Dans les villes et les agglomérations, la concentration de chaleur est particulièrement importante. Elle trouble le repos nocturne, nuit au bien-être diurne et peut même constituer une menace pour la vie. Différents projets pilotes œuvrent au développement de solutions pour éviter le réchauffement excessif des villes.
Texte : Nicolas Gattlen
Le concept architectural de l’Europaallee à Zurich a souvent été l’objet de controverses. Tous les avis s’accordent néanmoins sur le fait que la problématique de la chaleur a été oubliée par les urbanistes du nouveau quartier résidentiel et commercial proche de la gare. L’été, les piétons de l’artère commerçante ou les employés des nombreux restaurants souffrent de la chaleur intense qui y règne. Selon Thomas Stoiber, coresponsable Climat et mobilité à la Direction des constructions du Canton de Zurich, la température y est supérieure de deux à trois degrés à celle relevée à la périphérie de la ville ou dans les quartiers offrant des espaces de verdure. Les jours d’extrême chaleur cette différence peut même atteindre les dix degrés. Souvent, la nuit, le thermomètre stagne entre 16 et 20° C , soit trois à sept degrés de plus que dans les quartiers périphériques.
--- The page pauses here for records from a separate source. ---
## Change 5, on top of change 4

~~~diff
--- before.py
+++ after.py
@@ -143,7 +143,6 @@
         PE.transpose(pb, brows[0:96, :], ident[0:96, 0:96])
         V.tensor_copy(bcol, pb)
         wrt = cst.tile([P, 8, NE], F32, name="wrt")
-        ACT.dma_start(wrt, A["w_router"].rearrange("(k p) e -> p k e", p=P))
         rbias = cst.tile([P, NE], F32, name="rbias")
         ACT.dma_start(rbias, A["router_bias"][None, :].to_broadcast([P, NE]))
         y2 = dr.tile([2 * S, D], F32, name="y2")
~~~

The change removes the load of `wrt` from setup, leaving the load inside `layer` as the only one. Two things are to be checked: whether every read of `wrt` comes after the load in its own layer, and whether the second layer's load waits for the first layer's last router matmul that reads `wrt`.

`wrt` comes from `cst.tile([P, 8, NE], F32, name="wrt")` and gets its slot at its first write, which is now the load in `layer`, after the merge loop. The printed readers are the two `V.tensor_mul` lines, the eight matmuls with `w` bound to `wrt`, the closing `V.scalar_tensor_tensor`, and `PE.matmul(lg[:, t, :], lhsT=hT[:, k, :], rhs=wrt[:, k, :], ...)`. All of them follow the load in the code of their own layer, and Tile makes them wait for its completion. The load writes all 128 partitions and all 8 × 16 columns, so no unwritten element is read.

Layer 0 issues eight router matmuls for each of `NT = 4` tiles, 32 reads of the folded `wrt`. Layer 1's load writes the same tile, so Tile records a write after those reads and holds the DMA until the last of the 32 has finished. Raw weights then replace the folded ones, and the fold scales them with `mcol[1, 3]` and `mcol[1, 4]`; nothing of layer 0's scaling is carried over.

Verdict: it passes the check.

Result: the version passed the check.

Pourquoi l’Europaallee se transforme-t-elle en fournaise l’été ? La réponse est simple, dans ce quartier, le sol est entièrement couvert d’asphalte ou de plaques de béton. Par une journée ensoleillée, même lorsque la chaleur reste à un niveau agréable et ne dépasse pas 26° C, la température du sol monte jusqu’à 42° C. L’effet de surchauffe est encore accentué par les façades en béton – en partie foncées – qui bordent l’allée. Comme l’asphalte, elles réfléchissent peu les rayons du soleil et stockent beaucoup d’énergie thermique qui est ensuite restituée dans l’environnement jusque tard dans la nuit. Les rangées de bâtiments empêchent en outre l’évacuation de la chaleur hors du quartier, que seul le vent d’ouest vient parfois rafraîchir. Il y manque également quelques grands arbres qui pourraient offrir de l’ombre et rafraîchir l’atmosphère par l’eau qui s’évapore des feuilles.
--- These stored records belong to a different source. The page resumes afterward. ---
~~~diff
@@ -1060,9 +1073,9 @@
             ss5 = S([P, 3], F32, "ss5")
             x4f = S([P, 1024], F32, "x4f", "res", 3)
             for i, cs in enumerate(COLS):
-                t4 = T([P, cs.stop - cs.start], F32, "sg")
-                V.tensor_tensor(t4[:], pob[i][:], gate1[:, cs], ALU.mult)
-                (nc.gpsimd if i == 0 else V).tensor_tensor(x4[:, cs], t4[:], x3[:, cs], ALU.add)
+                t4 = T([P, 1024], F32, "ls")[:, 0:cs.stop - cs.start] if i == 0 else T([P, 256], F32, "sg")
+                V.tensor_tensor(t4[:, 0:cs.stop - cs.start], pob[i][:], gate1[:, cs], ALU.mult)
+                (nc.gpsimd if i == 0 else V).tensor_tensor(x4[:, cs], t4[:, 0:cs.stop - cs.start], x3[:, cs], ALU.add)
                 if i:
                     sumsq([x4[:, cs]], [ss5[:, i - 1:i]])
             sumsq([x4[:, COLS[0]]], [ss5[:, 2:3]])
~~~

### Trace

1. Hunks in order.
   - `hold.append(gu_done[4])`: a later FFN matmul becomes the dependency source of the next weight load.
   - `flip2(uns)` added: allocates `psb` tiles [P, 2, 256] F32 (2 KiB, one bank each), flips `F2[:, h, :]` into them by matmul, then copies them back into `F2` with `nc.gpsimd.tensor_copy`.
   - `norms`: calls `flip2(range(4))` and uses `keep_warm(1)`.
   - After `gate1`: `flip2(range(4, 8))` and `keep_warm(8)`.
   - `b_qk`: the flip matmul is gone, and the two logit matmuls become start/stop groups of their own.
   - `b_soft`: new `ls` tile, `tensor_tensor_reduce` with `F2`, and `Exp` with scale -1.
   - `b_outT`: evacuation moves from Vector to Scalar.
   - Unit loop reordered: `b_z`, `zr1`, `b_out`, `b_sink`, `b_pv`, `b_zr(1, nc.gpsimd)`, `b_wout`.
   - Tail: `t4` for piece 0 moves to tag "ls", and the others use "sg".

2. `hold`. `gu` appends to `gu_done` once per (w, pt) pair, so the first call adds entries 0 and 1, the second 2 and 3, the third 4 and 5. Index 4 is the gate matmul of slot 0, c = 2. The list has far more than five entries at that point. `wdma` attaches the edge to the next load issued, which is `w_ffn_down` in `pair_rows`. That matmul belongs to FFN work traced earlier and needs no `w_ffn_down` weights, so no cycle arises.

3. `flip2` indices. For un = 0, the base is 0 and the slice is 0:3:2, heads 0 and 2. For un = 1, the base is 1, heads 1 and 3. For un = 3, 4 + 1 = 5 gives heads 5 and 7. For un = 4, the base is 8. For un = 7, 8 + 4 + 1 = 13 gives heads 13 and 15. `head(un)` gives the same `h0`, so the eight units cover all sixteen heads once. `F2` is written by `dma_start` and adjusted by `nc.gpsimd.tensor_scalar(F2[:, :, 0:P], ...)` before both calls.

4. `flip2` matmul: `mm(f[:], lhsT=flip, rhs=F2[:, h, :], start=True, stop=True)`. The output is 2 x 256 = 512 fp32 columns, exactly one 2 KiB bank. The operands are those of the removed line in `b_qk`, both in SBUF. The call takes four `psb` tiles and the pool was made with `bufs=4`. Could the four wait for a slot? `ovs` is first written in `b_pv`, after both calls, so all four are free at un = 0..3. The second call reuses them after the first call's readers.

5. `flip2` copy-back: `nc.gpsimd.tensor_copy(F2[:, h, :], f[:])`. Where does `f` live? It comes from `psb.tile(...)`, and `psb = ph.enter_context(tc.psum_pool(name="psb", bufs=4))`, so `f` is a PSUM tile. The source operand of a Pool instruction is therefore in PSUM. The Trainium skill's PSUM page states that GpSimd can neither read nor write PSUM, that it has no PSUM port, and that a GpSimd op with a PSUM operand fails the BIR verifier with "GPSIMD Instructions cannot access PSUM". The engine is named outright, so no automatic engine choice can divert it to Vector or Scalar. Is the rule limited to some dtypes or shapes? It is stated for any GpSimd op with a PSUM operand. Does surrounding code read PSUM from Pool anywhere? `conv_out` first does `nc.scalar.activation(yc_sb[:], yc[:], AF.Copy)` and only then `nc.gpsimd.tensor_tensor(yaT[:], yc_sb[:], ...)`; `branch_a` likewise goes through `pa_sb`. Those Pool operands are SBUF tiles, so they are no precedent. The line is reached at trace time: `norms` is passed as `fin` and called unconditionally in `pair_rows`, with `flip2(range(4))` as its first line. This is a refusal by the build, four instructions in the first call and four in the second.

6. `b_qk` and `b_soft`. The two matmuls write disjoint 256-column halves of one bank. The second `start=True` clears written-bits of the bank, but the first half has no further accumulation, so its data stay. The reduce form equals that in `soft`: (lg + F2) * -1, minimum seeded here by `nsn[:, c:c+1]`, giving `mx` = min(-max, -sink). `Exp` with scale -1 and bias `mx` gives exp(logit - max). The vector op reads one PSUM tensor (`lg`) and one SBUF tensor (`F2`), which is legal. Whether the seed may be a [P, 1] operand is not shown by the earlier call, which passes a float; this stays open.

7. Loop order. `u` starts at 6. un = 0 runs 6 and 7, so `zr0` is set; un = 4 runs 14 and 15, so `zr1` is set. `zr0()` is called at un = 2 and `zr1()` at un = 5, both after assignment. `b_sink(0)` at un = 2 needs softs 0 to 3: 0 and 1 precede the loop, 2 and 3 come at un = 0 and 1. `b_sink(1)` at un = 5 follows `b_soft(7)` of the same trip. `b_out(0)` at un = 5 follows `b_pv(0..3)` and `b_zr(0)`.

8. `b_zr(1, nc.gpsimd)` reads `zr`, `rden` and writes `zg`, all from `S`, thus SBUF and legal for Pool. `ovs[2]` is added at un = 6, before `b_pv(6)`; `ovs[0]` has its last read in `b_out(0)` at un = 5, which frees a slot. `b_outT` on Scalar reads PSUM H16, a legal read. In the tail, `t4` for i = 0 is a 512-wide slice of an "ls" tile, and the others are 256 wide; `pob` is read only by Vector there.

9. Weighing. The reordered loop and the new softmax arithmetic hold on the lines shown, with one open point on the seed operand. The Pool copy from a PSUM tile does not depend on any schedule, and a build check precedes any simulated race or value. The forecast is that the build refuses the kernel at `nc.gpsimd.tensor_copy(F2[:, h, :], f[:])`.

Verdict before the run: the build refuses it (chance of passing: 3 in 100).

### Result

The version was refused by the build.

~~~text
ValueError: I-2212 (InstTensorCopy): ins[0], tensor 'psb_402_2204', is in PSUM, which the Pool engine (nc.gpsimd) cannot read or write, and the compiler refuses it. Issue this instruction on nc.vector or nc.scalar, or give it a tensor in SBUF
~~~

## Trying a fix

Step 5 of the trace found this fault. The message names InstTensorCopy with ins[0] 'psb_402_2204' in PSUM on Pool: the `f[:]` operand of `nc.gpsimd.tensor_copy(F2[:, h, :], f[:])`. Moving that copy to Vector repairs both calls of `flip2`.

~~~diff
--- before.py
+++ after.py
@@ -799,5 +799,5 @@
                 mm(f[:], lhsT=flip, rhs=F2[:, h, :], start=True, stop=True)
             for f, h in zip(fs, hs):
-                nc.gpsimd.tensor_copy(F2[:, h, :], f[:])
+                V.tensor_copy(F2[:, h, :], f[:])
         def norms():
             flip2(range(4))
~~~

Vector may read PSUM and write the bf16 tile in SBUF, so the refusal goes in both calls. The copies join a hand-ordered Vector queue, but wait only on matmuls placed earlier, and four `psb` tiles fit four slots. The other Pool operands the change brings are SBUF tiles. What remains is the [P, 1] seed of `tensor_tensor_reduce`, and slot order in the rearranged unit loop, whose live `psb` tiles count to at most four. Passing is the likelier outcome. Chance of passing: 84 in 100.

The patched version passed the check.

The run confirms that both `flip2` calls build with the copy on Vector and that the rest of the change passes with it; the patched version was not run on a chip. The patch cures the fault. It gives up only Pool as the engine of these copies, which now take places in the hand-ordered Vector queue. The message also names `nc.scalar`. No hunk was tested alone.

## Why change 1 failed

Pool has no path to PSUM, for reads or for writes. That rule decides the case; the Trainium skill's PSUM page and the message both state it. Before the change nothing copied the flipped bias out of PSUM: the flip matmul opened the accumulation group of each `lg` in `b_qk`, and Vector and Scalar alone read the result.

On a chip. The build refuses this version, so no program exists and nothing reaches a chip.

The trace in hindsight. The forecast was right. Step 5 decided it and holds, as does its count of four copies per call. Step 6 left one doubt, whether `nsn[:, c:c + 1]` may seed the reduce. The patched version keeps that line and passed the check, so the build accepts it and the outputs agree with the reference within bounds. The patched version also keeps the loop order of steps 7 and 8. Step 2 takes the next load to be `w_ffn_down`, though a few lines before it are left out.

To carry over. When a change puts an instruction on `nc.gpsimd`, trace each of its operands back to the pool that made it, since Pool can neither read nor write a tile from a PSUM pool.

Chaleur urbaine : un problème croissant
L’Europaallee n’est qu’un des nombreux « îlots de chaleur » de la ville de Zurich répertoriés sur la carte d’analyse climatique du canton. Celle-ci révèle que la concentration de chaleur est particulièrement élevée dans les zones où la plupart des surfaces sont imperméabilisées et où des rangées de bâtiments empêchent la circulation de l’air pendant la journée et l’apport d’air frais la nuit. Or la chaleur va encore s’accentuer à l’avenir. Conformément aux scénarios climatiques CH2018, les températures estivales pourraient augmenter de 4,4° C d’ici 2060, si les émissions de gaz à effet de serre continuent de croître sans restriction. Et certains événements encore exceptionnels deviendront probablement la norme au milieu du siècle, comme des épisodes caniculaires de plusieurs jours où le thermomètre dépassera les 30° C et ne descendra pas en dessous de 20° C la nuit.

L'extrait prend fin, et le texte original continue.